Perhaps a simple GM email? "Hey guys, I really enjoy our pre-game visits, but it seems like we've fallen into the habit of bringing them into our 'game time'. This cuts our adventure time down significantly. Let's try to focus after 6:00pm on game time. Thanks guys!!"
 

It sounds like maybe you are going in with the mind set of "I need to entertain these people" rather than "We are are all here have fun together." Yeah, a GM has a responsibility for prepping the game, but everyone involved should have a responsibility for making the game fun for the rest of the group. If you are carrying that burden than it is not surprising that you are feeling stressed out.

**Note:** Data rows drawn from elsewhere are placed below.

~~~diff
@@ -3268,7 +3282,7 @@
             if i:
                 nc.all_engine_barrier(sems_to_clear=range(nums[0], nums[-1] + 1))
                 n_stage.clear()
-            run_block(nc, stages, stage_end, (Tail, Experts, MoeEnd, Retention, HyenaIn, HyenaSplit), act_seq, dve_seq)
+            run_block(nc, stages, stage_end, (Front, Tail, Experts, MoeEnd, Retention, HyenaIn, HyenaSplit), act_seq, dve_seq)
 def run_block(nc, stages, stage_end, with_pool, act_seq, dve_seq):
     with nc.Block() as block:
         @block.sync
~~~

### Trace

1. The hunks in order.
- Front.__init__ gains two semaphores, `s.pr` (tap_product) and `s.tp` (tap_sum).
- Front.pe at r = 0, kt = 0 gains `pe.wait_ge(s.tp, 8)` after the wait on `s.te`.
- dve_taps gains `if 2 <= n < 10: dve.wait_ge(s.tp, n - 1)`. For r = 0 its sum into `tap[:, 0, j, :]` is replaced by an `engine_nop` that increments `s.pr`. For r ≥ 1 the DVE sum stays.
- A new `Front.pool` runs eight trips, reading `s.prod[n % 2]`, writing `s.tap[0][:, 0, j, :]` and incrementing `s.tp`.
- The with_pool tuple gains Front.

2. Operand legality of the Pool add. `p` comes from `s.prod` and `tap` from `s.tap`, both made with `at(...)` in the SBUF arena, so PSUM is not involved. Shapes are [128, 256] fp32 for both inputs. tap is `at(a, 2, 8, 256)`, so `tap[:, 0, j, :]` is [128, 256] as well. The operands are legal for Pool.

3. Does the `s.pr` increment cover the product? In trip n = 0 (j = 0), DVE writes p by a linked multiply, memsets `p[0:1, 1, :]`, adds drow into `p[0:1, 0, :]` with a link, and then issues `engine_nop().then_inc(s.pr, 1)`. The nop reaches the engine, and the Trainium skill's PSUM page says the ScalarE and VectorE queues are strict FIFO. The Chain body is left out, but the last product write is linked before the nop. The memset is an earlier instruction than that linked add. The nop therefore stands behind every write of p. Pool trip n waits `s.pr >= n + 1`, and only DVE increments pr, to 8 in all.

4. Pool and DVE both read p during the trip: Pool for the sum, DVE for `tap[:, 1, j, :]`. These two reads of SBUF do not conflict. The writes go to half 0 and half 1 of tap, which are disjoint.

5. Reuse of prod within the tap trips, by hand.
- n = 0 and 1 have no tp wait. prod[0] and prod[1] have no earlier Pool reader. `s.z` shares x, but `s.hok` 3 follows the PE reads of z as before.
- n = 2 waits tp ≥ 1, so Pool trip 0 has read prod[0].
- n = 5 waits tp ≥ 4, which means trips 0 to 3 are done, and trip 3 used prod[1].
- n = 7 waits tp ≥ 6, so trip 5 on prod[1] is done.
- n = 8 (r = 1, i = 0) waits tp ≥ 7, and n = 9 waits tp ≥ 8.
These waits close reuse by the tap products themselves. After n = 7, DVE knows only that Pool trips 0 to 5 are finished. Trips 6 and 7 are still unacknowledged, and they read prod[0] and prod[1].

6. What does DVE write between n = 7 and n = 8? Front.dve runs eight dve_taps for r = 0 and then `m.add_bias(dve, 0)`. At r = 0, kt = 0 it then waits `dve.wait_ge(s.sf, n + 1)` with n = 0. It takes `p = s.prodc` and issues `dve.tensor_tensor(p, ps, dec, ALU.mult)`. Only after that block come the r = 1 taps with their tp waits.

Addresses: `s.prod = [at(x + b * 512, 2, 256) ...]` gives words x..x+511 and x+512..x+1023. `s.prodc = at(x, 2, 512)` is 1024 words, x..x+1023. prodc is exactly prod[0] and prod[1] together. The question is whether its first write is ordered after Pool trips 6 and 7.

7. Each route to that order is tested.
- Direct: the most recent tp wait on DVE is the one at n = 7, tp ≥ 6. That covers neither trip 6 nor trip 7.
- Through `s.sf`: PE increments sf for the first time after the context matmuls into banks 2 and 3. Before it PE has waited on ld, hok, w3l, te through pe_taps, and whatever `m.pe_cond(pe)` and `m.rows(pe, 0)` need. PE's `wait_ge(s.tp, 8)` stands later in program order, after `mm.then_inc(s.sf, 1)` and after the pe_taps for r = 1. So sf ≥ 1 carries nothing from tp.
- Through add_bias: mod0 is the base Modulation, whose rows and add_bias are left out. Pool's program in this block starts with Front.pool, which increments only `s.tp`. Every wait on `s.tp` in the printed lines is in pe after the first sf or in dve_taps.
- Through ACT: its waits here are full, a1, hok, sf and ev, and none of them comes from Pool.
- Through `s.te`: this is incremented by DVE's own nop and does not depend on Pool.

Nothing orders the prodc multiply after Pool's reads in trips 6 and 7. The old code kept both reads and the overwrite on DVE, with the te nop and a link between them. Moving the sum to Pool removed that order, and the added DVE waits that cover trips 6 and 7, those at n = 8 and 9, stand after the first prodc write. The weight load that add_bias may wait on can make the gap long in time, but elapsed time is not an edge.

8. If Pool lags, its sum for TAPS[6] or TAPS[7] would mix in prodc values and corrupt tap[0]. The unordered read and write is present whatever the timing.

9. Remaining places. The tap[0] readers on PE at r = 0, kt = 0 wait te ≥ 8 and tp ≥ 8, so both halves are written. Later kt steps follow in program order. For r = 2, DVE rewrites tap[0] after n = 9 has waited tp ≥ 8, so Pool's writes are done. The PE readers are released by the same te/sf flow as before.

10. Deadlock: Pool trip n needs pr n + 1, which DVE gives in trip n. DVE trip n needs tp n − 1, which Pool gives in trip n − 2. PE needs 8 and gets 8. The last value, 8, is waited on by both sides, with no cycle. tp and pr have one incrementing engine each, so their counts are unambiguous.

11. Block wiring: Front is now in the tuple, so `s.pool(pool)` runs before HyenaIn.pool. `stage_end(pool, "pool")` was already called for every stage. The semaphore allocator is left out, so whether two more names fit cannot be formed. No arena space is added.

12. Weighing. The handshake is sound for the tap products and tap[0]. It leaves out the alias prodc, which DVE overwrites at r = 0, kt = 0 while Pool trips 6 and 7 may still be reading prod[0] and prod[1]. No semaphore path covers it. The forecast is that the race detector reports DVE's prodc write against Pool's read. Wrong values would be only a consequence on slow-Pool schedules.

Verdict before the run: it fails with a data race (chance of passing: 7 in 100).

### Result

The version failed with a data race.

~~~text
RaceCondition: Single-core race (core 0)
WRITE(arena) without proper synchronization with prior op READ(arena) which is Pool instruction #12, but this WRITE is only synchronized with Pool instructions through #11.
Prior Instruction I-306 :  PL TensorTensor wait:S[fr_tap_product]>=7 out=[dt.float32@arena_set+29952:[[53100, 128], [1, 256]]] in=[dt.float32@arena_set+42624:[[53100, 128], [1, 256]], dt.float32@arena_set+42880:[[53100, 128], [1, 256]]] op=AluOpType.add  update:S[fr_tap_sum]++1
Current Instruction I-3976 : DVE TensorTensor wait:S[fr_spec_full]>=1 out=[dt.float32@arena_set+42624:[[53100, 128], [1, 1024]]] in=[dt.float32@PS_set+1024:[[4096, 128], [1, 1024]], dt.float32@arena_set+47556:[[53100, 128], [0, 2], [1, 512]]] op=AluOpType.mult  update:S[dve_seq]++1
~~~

Instead of focusing on everyone else's fun, consider what is/isn't making the game fun for YOU. Are you putting unrealistic expectations on your performance? If so give yourself permission to be good (and enjoying yourself) rather than perfect (and stressed out). Do you want your players to do more RP? Be more proactive? Figure out ways to encourage that behavior. Maybe you just need different players who mesh with your personality better.

Whatever the case, treat your own fun as if it were just as important as your players' and I suspect you may begin to solve your issues.
 

Eyes of Nine

Everything's Fine
If your gaming group isn't either your friends or in the process of becoming your friends, then I don't really see the point in playing with them. If they're people with whom you don't want to banter with before the game starts or in-between games, my recommendation would be to move on. I've been playing for 30 years, but I'm not at the point of my life where I want to play just to play anymore, and it sounds like you're reaching that point as well.
I agree with this, although one use case that may apply is potentially this scratches a creative itch that you can't get otherwise
 

FitzTheRuke

Legend
Perhaps a simple GM email? "Hey guys, I really enjoy our pre-game visits, but it seems like we've fallen into the habit of bringing them into our 'game time'. This cuts our adventure time down significantly. Let's try to focus after 6:00pm on game time. Thanks guys!!"
Good advice! However, I think I've done that a half-dozen times. Everyone agrees, and we try harder for a while, and then we slip again. It is what it is. I'll just keep doing my best to get things going, and keep them going, and not blame us too much when we slip up. At least everyone is having fun!
 

Lanefan

Victoria Rules
Current games: Let's meet up at 5:00, be ready to play after 5-10 minutes of chit-chat. We'll play D&D, go home, and then not talk until the next game session.

My current games feel like punching in a time clock. They're more stressful than fun for me.
Part of this is playing online, ...
As a player I sometimes find online play brings the same sort of not-as-much-fun vibe, for similar reasons.